Mail theft is one way criminals gather information to commit identity theft. (Photo credit: RCMP)

Mail theft gives criminals the ingredients for costly recipe

Theft of mail usually decreases in spring, but not this year

The federal and provincial governments are helping Canadian residents and businesses with a variety of support programs and benefits, and the Canada Revenue Agency is offering some relief by extending the tax filing deadline to June 1, 2020.

However, not everyone out there is trying to help. Criminals are victimizing Canadians by stealing mail, falsifying identities, and defrauding taxpayers. The North Vancouver RCMP has noted an increase in mail thefts since the beginning of the year, and while they usually see an increase around tax time — with would-be thieves targeting in-transit tax documents — the seasonal increase isn’t trailing off as usual.

“It’s possible that with greater numbers of support funds being mailed to Canadians, coupled with the extension in time to file taxes, criminals are continuing to try their luck,” says Sgt. Peter DeVries of the North Vancouver RCMP.

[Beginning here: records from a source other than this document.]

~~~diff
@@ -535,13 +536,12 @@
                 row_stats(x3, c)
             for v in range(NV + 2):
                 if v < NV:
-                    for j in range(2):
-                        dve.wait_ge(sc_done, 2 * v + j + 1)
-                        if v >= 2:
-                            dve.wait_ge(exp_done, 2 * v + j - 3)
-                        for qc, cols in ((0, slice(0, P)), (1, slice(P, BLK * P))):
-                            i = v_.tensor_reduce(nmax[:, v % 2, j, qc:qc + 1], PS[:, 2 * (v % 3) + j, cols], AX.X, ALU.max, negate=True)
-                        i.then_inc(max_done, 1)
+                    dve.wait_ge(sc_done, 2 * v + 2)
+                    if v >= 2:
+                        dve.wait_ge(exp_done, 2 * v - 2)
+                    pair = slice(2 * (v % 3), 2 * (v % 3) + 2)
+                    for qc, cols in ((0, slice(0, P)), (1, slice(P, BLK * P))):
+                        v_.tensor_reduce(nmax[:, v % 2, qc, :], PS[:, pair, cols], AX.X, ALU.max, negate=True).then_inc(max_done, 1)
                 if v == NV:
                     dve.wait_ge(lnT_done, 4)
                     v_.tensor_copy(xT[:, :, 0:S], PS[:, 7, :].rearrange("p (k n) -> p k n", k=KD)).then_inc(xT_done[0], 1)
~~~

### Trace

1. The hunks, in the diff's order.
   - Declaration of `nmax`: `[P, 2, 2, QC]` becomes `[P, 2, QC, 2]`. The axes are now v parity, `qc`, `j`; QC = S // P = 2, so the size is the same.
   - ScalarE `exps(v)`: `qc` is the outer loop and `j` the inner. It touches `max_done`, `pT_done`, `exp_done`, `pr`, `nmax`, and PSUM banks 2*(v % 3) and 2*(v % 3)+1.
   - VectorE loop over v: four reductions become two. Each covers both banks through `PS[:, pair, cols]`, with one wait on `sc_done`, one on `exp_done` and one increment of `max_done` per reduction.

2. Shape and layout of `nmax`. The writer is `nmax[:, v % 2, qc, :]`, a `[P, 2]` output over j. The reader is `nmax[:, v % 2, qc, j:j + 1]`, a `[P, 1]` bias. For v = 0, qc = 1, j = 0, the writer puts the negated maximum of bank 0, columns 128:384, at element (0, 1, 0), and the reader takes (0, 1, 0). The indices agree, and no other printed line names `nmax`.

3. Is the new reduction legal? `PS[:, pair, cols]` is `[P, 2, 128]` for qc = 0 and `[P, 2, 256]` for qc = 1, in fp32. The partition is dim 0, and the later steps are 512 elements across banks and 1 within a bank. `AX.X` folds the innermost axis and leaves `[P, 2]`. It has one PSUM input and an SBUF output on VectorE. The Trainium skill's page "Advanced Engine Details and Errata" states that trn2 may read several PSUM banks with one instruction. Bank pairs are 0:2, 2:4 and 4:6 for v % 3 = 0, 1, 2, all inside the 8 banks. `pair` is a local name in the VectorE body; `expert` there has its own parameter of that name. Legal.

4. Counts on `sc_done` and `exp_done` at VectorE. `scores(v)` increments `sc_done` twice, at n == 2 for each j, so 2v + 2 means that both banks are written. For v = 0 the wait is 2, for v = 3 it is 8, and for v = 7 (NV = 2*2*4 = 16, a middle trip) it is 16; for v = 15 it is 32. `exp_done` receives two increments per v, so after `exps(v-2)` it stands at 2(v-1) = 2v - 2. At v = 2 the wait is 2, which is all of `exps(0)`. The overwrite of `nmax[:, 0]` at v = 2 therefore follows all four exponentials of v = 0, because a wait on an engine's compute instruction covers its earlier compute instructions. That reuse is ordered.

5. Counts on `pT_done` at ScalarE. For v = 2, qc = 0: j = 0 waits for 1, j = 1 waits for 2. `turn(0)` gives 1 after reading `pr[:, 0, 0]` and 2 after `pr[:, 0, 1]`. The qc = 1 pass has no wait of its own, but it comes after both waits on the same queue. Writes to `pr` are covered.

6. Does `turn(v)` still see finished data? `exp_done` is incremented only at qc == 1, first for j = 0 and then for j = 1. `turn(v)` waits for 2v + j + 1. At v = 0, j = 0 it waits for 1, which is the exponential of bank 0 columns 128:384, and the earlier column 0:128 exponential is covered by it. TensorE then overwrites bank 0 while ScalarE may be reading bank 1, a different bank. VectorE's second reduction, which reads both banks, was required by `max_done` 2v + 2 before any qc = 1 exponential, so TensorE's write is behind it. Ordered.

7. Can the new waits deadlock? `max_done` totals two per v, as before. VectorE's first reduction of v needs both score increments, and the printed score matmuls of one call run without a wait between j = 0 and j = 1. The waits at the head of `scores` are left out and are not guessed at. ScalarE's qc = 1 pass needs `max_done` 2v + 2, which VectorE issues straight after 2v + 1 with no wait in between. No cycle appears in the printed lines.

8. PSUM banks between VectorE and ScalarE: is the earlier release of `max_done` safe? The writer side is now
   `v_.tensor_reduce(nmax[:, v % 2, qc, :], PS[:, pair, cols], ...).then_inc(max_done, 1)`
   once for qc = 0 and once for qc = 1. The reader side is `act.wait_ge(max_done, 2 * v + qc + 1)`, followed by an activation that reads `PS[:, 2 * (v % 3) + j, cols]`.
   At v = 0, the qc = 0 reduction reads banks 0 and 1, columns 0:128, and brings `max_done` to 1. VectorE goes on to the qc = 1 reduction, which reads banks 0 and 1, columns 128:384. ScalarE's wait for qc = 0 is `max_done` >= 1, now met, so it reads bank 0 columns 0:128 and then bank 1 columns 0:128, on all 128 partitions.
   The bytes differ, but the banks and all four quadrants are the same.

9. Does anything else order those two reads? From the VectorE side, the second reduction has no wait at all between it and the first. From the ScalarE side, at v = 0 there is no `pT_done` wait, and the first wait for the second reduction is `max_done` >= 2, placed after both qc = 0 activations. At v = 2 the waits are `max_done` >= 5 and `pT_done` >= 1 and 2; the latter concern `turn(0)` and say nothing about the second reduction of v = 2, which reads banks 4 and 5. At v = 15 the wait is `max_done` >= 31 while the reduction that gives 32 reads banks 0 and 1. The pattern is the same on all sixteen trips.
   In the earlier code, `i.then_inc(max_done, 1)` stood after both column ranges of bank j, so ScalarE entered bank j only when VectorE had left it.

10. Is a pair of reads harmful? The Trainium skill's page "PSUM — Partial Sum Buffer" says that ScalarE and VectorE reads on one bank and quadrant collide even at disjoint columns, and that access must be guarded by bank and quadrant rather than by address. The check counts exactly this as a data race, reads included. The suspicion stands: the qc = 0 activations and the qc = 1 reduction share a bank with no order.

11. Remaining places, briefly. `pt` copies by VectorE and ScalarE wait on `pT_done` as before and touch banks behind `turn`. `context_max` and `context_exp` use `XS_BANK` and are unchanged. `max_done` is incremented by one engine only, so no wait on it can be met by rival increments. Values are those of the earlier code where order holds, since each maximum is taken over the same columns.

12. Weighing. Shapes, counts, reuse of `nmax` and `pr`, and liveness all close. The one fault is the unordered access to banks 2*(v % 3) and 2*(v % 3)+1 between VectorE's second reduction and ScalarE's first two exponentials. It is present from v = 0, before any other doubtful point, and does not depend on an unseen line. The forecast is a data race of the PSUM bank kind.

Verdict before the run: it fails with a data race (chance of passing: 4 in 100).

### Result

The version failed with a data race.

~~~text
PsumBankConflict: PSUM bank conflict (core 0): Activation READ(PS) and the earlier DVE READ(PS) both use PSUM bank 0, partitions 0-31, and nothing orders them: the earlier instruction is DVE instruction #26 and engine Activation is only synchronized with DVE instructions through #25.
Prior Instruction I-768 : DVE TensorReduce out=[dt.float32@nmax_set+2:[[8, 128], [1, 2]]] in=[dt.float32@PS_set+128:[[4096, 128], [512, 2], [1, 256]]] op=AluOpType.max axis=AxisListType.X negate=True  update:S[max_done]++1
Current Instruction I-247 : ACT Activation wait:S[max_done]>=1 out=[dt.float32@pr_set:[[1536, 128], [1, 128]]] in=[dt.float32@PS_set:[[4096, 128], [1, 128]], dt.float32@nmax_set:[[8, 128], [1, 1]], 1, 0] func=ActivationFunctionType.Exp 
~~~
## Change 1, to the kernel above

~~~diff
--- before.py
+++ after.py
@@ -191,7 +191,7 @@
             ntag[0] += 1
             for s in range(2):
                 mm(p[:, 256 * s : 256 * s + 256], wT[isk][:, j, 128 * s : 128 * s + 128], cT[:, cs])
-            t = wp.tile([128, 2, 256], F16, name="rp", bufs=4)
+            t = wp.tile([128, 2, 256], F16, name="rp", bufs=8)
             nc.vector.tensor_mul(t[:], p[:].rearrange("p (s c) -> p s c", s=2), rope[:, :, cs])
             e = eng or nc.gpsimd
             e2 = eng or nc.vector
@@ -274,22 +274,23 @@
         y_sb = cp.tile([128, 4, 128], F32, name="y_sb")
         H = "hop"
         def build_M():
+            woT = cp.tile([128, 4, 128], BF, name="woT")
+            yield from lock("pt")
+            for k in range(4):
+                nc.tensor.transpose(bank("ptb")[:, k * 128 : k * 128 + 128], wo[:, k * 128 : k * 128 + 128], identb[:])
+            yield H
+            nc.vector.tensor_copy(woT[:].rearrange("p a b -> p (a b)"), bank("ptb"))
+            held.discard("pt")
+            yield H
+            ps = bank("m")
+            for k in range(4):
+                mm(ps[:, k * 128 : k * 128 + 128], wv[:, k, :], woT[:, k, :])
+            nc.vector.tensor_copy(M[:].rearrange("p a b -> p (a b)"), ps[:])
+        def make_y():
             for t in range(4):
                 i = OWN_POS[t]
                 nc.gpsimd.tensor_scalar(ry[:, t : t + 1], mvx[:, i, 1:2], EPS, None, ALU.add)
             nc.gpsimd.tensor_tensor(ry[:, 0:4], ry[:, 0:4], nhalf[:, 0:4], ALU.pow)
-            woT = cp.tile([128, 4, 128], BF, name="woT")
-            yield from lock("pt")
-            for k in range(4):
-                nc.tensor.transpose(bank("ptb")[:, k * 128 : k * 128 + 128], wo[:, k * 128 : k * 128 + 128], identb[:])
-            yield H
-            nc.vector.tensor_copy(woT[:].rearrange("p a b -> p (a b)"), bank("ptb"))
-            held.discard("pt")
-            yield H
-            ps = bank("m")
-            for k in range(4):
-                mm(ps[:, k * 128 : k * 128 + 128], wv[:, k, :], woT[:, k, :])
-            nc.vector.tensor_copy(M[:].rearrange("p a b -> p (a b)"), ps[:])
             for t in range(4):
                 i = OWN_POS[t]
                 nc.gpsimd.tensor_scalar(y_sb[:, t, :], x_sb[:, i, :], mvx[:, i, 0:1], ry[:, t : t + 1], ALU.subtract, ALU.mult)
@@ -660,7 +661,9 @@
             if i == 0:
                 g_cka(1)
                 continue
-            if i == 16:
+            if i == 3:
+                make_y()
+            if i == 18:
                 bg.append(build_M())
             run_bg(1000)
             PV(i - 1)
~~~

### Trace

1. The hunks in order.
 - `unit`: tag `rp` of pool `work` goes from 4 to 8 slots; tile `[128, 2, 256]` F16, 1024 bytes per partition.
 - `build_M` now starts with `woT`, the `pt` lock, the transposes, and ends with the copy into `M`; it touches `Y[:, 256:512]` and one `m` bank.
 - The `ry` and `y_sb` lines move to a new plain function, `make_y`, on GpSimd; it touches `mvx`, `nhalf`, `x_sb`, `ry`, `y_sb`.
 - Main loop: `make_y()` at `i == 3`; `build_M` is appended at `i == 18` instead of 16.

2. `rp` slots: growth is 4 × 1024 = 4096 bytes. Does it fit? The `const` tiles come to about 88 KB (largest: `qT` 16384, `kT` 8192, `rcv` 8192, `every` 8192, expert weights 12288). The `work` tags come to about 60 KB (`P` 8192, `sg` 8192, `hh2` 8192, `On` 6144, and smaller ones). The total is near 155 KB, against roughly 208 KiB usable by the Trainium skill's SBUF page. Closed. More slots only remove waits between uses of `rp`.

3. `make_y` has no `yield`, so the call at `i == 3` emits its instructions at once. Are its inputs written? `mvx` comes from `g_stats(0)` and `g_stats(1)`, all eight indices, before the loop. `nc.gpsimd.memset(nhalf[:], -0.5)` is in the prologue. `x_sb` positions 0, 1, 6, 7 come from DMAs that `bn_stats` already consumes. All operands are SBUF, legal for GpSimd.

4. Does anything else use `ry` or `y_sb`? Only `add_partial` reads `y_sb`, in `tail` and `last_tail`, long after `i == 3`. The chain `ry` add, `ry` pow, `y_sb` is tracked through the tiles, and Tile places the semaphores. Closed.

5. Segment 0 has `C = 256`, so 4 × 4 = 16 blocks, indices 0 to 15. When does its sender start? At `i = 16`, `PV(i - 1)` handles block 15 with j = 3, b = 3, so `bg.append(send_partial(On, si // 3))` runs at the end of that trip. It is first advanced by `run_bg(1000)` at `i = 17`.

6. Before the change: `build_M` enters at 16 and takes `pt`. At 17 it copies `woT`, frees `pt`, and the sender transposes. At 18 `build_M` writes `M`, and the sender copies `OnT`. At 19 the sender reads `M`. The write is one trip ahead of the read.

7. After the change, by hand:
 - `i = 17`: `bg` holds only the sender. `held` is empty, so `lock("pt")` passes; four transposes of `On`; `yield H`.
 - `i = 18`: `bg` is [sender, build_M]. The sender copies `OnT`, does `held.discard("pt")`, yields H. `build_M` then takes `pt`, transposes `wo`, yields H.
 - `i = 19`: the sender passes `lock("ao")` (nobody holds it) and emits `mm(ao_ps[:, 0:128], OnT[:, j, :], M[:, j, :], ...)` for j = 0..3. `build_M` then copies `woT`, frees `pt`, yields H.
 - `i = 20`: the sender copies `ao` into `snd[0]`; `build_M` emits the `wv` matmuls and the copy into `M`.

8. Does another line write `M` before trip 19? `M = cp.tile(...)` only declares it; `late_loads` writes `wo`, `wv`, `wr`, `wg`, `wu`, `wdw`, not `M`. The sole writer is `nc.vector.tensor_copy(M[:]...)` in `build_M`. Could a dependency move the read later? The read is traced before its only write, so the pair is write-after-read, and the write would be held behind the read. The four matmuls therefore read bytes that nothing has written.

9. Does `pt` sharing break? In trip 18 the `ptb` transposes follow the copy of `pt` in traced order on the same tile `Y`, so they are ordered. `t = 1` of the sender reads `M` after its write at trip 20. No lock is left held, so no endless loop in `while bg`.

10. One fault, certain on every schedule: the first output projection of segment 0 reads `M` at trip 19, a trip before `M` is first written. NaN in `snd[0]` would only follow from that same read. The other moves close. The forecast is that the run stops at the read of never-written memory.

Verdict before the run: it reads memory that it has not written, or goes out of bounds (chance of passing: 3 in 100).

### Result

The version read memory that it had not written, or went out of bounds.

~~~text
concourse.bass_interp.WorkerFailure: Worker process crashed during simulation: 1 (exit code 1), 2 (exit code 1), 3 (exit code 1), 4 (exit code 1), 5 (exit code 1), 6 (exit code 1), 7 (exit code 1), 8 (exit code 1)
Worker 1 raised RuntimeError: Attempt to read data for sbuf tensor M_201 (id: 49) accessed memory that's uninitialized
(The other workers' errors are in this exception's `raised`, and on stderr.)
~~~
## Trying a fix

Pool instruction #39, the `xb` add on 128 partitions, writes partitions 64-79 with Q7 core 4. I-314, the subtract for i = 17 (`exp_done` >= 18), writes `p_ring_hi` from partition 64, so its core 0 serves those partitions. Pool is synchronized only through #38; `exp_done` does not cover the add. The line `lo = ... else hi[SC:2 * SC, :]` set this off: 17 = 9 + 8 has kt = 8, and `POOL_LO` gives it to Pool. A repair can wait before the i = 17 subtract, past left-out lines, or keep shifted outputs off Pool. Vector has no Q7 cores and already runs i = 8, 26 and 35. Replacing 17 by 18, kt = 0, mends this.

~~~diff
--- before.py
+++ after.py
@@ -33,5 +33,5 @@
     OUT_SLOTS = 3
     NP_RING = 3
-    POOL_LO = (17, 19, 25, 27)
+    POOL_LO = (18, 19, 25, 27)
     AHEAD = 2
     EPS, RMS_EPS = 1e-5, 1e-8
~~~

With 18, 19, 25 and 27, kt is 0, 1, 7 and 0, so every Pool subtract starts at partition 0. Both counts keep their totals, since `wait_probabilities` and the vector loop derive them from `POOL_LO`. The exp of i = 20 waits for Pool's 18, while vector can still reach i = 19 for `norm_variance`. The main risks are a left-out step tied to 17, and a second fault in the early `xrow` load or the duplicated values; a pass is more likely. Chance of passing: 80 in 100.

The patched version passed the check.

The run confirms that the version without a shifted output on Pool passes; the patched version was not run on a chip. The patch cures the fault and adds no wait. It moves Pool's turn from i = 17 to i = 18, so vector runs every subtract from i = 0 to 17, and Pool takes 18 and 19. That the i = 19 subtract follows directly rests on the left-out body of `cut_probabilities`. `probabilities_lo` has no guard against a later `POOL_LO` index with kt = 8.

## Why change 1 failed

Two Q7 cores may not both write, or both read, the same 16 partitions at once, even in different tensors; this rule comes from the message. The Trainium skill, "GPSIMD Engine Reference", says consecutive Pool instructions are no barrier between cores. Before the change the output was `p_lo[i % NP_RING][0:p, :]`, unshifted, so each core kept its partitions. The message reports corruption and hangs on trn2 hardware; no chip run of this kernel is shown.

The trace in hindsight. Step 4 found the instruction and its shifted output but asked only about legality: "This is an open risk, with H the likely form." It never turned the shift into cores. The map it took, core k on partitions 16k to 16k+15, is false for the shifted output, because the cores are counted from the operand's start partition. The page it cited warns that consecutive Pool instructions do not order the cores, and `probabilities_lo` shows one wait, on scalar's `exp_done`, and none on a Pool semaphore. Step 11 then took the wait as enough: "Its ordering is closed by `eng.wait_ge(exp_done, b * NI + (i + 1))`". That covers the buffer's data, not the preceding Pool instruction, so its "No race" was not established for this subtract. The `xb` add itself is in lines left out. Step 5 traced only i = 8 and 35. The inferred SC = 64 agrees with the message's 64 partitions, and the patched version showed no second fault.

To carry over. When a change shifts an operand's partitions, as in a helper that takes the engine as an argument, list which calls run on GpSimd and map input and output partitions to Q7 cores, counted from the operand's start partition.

It’s not the value of any one item that has police most concerned, however. “Aside from packages, mail typically has little monetary value,” explains DeVries. “A thief might luck out and get a cheque or a couple of credit cards, but unless they’re into couponing they’re not generally doing it for the cash value. More often they’re aiming for identity theft. That can be an enormous nightmare for people.”

Just as everyone out there baking during the COVID-19 pandemic has a recipe for their favourite type of bread, thieves and fraudsters have a recipe for identity theft, and mail theft is one way they gather the ingredients. The top 10 things on their shopping list are:

• Full name

• Date of birth

• Social Insurance Number

• Full address (P.O. box and street number)

• Mother’s maiden name

• Driver’s licence number

• Personal identification numbers (PIN)

• Credit card information (numbers, expiry dates, and the last three digits printed on the signature panel)

• Bank account numbers

• Sample of signature

If they get hold of some or all of these ingredients, criminals can use them to commit a variety of crimes in someone else’s name, says DeVries.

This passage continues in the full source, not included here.